For the construction material, Warrior used Minimus Carbon 1000D instead of Minimus Carbon 1400D, which is featured on the original Alpha DX hockey stick. The fibers are flat-woven and provide exceptional strength, durability, and energy transfer but weigh slightly more than Minimus Carbon 1400D. However, with the True 1 Phantom Feel, the added 50-grams weight is barely noticeable.

The shaft’s top is adorned with the Apex Grip, which provides a tacky surface to help secure the stick in your hands. The bottom part of the shaft features the Sabre taper with a mid-low flex profile Warrior’s hockey sticks are known for. It provides the strength and power of a mid-kick flex, with a speed release of a lower-kick stick.

Thanks to its structural design and unique taper, Alpha DX Pro allows you to load your shot quickly and release it with incredible power, speed, and accuracy.

Blade:

You might’ve heard about the Alpha DX Pro’s enhanced feel thanks to the redesigned FuelCore blade. Older iterations of Alpha had a softened core which provided incredible feel and power at the cost of a shot’s pop. However, Warrior decided to take a different approach to the FuelCore blade on the Alpha DX Pro.

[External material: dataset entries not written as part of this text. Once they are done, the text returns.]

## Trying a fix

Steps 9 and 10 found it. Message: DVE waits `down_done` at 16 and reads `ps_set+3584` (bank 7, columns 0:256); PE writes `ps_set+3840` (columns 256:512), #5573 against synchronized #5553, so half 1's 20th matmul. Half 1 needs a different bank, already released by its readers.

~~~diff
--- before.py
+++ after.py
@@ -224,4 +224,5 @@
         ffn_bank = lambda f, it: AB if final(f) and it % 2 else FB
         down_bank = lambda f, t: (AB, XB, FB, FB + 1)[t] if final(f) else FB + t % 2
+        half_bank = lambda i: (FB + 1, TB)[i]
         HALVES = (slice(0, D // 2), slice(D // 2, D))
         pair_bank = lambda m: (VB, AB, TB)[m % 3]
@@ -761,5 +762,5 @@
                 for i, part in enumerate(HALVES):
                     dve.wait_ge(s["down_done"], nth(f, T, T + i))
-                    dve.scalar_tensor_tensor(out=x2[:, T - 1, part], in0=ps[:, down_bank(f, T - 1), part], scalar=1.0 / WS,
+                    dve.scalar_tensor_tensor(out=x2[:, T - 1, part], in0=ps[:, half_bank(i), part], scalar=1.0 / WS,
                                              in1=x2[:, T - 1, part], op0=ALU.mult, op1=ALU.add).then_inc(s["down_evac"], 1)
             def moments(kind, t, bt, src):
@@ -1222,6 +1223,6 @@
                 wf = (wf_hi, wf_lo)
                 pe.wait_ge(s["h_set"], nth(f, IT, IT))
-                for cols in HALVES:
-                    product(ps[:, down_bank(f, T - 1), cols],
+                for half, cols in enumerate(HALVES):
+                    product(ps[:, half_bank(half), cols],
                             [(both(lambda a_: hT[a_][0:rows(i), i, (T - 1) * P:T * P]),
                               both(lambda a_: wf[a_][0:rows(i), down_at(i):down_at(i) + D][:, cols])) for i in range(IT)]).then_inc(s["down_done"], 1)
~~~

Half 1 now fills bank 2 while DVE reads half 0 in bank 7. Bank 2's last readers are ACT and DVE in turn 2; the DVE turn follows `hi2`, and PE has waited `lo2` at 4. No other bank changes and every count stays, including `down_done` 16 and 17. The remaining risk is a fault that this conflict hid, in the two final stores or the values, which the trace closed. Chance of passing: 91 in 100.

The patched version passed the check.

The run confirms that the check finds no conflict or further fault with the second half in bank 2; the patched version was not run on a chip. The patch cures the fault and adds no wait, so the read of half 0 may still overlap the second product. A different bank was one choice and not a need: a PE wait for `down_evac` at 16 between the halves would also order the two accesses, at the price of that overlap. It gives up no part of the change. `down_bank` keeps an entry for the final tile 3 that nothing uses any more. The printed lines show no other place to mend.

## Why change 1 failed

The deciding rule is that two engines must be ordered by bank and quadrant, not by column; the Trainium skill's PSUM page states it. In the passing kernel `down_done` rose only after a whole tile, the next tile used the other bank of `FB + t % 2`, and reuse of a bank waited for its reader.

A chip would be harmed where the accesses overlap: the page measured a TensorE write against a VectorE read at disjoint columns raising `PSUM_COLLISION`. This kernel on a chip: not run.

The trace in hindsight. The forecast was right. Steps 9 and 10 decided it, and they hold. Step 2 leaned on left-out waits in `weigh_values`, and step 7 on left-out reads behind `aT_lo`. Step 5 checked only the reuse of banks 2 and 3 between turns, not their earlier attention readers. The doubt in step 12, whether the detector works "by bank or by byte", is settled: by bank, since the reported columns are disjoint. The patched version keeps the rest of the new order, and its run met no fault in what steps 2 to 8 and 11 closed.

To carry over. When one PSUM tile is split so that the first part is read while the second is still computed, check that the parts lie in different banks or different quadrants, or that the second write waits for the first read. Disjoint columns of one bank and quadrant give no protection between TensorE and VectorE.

The blade’s core is now stiffer than other Alphas’ to increase the pop but still soft enough to provide the puck’s extensive feel. It’s made of lightweight polymer wrapped with the Minimus Carbon 1000D composite fibers, which stiffens the blade and gives it exceptional durability.

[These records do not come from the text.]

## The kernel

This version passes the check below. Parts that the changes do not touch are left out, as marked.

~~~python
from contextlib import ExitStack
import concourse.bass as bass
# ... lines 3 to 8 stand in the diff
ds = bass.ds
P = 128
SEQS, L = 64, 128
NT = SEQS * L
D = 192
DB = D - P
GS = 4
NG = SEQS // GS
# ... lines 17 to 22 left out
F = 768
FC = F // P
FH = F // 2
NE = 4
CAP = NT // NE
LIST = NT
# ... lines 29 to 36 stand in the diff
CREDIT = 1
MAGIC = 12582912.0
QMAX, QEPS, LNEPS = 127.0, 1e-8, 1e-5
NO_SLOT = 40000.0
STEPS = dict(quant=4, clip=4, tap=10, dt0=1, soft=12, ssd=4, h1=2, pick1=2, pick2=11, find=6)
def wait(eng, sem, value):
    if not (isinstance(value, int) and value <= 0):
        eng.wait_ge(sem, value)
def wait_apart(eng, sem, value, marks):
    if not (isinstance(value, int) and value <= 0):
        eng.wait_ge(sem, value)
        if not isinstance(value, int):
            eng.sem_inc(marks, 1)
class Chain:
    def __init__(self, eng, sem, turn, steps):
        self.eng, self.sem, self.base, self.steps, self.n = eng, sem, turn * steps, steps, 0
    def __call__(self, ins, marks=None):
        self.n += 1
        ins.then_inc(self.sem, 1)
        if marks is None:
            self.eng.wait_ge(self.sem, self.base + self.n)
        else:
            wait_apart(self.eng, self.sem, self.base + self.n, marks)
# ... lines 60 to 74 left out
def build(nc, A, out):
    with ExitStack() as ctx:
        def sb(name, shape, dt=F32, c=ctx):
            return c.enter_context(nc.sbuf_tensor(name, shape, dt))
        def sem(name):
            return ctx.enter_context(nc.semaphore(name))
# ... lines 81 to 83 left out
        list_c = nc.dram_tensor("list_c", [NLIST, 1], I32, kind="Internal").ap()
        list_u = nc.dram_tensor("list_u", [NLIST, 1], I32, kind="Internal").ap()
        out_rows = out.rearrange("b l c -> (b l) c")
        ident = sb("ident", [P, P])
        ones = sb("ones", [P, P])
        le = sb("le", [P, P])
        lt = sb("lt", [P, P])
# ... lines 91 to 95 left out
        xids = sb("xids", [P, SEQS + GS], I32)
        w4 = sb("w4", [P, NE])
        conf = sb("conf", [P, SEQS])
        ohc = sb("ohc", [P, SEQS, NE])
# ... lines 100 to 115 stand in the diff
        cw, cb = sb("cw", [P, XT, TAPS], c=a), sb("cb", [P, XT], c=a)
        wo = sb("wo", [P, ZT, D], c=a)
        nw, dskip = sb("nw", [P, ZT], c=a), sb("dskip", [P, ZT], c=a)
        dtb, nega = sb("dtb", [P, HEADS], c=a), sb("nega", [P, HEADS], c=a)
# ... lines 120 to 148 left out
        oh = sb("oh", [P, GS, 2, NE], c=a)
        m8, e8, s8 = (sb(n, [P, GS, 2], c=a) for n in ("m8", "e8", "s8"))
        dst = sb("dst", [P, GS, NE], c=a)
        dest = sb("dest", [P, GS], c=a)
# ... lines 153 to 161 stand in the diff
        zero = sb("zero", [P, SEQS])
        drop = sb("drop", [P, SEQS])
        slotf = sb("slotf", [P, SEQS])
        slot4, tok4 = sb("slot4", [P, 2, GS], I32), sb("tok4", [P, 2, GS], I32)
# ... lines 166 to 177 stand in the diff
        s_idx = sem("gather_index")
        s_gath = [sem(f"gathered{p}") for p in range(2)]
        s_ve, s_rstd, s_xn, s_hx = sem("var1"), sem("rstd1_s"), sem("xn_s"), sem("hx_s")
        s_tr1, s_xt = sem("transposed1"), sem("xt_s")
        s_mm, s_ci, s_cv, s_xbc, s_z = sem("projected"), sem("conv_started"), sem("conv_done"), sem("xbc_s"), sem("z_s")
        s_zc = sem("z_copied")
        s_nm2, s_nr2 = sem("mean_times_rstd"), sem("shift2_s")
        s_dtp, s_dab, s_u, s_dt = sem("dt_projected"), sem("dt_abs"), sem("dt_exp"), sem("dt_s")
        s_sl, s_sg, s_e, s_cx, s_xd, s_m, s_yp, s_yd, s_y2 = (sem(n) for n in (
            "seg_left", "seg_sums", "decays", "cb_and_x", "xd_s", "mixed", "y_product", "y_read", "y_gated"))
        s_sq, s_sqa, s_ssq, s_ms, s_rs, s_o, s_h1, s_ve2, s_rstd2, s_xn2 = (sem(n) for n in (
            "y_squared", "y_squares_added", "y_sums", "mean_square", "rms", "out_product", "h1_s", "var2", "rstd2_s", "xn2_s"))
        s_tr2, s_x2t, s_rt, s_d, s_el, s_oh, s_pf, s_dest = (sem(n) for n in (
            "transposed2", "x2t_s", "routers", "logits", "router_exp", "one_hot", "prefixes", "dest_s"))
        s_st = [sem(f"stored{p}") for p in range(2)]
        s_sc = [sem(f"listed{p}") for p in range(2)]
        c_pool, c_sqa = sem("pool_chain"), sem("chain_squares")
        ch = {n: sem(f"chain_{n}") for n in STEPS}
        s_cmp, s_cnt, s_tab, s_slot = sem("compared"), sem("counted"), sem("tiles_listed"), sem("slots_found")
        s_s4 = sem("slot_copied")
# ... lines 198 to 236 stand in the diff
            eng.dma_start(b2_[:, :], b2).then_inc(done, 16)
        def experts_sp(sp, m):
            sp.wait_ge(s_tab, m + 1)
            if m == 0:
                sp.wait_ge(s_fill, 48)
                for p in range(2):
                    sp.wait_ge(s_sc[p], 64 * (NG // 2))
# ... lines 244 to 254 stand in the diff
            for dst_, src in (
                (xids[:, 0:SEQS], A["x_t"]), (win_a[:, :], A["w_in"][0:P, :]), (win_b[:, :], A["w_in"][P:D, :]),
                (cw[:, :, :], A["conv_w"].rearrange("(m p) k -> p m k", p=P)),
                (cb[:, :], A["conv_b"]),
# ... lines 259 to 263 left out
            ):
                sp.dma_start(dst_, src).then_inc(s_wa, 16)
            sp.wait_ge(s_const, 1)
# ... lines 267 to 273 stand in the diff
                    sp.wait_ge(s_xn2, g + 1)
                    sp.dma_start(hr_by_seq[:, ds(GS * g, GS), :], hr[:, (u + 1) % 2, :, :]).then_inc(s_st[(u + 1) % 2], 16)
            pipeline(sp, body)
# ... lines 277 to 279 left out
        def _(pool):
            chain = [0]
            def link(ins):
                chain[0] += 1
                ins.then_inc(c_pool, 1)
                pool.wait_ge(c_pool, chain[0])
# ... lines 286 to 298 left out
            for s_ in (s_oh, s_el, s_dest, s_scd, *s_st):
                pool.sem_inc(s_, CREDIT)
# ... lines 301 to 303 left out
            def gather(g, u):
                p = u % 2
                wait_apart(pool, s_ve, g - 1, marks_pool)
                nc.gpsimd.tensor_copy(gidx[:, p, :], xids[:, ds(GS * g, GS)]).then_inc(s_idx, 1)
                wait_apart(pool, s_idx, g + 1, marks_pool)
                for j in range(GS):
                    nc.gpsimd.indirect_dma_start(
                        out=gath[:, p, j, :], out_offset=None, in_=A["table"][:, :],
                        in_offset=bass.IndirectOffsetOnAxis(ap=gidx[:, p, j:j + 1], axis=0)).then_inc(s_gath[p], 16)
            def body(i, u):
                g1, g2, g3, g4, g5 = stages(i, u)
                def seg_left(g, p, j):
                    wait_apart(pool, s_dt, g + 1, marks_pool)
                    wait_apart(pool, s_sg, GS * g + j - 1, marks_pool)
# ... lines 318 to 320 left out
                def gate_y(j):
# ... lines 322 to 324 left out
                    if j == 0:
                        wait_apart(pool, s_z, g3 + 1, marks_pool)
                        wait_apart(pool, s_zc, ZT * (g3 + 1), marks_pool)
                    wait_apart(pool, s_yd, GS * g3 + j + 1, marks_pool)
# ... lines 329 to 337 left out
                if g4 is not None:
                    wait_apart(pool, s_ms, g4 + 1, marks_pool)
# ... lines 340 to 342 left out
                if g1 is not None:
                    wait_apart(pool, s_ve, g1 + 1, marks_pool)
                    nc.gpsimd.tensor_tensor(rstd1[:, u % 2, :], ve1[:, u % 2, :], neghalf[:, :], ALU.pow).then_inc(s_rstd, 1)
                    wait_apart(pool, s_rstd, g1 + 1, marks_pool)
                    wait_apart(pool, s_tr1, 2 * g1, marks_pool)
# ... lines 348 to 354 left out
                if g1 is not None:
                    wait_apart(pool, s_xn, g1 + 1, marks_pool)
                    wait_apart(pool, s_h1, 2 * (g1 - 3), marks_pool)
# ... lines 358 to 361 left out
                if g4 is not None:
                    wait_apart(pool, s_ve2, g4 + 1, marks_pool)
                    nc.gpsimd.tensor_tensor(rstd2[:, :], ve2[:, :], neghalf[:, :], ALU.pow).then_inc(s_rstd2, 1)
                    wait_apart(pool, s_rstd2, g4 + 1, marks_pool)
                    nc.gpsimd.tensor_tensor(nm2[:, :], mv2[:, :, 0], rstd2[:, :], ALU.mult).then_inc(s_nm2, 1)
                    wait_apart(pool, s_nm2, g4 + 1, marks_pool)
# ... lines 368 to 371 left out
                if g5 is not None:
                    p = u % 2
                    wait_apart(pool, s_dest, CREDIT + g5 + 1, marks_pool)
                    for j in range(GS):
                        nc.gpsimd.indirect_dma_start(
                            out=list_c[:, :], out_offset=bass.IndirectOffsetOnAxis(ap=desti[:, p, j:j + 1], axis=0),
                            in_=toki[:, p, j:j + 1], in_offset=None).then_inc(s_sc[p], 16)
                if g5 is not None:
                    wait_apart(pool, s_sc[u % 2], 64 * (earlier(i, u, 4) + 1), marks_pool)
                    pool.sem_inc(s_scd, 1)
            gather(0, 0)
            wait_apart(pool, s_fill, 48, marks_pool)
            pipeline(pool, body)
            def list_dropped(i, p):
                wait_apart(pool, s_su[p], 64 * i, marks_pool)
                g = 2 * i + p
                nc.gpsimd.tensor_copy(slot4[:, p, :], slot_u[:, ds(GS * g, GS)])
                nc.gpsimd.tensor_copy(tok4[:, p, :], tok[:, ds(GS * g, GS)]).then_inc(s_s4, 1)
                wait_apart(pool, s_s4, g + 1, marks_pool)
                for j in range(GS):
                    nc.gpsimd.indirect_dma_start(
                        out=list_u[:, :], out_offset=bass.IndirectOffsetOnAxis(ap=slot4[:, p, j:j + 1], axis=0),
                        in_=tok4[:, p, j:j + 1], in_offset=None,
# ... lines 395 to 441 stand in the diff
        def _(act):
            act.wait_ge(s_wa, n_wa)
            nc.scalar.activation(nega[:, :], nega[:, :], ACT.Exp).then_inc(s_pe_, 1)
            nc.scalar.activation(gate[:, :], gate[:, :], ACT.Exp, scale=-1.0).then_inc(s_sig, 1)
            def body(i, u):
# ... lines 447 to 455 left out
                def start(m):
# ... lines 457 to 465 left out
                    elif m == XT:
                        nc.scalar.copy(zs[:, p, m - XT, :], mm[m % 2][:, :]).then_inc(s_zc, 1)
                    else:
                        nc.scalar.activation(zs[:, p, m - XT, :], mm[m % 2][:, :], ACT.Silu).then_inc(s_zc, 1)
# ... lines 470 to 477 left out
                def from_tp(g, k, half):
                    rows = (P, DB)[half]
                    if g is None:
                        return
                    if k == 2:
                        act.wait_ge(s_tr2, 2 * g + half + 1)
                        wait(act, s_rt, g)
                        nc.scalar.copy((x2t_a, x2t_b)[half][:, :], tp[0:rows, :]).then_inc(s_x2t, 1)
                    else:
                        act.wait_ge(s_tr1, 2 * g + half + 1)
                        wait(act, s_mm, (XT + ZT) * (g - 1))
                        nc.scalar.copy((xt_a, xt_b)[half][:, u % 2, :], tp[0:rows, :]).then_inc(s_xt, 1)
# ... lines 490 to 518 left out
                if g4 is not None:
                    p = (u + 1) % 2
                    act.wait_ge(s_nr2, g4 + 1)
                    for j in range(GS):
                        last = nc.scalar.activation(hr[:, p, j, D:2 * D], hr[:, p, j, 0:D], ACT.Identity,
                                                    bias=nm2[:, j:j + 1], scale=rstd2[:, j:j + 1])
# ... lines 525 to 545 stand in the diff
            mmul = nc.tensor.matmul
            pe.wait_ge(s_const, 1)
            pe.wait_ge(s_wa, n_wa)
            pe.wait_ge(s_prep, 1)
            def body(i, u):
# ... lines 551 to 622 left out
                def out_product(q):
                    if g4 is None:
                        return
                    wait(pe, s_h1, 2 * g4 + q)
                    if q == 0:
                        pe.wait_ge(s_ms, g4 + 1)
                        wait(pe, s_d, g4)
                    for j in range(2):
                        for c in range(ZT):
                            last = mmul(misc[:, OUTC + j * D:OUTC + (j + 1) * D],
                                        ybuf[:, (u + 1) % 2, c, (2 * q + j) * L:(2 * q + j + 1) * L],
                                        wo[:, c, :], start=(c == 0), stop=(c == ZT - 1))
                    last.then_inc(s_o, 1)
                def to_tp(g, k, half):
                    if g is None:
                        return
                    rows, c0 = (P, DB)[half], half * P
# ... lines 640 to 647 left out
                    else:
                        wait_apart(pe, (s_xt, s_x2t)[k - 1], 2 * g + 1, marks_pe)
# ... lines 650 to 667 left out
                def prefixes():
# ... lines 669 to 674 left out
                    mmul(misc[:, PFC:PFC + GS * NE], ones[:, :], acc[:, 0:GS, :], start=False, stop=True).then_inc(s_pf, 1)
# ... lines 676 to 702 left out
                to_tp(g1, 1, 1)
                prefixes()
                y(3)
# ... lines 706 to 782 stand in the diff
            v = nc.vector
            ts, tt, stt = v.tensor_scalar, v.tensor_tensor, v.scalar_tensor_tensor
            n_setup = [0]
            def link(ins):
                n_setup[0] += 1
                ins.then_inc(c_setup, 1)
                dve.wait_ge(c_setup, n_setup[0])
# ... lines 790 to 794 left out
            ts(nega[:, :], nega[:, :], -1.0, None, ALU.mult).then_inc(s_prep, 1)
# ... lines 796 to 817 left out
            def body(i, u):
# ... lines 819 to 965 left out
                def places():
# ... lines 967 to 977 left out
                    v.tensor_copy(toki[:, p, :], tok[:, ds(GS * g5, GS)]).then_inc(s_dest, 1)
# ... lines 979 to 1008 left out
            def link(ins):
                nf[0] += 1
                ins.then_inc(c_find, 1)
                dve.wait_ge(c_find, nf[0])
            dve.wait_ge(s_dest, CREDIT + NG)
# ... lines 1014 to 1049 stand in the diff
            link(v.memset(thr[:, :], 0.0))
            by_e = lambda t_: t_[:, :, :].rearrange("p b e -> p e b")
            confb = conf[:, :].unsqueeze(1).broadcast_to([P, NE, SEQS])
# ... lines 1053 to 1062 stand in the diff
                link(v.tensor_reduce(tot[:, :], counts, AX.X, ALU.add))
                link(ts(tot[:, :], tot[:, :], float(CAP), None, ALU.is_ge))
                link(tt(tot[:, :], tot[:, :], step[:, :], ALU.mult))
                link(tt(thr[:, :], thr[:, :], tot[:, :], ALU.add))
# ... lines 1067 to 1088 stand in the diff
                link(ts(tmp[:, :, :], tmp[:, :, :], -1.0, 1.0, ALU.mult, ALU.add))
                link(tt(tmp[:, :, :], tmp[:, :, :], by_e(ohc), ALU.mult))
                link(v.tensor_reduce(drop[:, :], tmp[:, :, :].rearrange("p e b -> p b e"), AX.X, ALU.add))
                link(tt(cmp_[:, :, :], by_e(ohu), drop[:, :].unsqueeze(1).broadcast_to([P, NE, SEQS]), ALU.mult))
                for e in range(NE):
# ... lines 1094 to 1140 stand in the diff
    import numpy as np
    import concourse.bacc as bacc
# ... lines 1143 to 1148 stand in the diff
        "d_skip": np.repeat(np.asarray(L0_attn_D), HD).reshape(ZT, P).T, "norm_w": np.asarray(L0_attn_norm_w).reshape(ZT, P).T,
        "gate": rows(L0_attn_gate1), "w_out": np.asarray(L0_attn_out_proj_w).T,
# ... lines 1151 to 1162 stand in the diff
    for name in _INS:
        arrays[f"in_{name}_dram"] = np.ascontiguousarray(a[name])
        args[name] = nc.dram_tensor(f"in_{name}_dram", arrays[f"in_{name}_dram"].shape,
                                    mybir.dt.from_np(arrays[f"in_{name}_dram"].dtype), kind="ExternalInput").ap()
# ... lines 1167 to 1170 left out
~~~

Warrior Alpha DX Pro Grip Senior Hockey Stick

Performance:

Let’s start from the top. The stick features an Ergo shaft shape, which allows it to sit nicely in the palm of your hands. Its rounded edges and concave walls feel fantastic, especially if you’re not a fan of boxy sticks.

Additionally, the Apex grip allows you to grip the stick’s shaft firmly without limiting any mobility. Admittedly, it’s not the tackiest of grips, so you’ll have to add more grip to it by yourself if necessary. Of course, you can always opt for a clear grip finish if you want to.

The True 1 Phantom construction with Minimus Carbon 1000 performs really well and doesn’t feel heavy, thanks to a well-balanced design. The material does a fantastic job of loading and transferring energy, provides responsiveness and consistency thanks to the flatweave dynamic design.

The Sabre taper plays its part as well, as it provides an incredible balance between quick-release and shot power, providing you with ultimate versatility on ice. It doesn’t twist or bend in any way it shouldn’t, which attributes to shots accuracy.

Overall, despite its weight, the stick is very well-balanced and performs as you would expect from a budget-friendly version of the Alpha DX hockey stick.

PROS

  • It feels lighter than it is
  • Great puck feel and control
  • Durable

CONS

  • Not really a power-shooter

Conclusion:

Warrior Alpha DX Pro is engineered with versatility in mind, as it aims to be a balance point between quick- and power-shots. And though it falls a bit short in the power segment, it still retains its pro-level performance that comes at an accessible price.

This affordably-priced high-performer is best suited for athletes that play 3-4 times a week and desire to sharpen their competitive edge.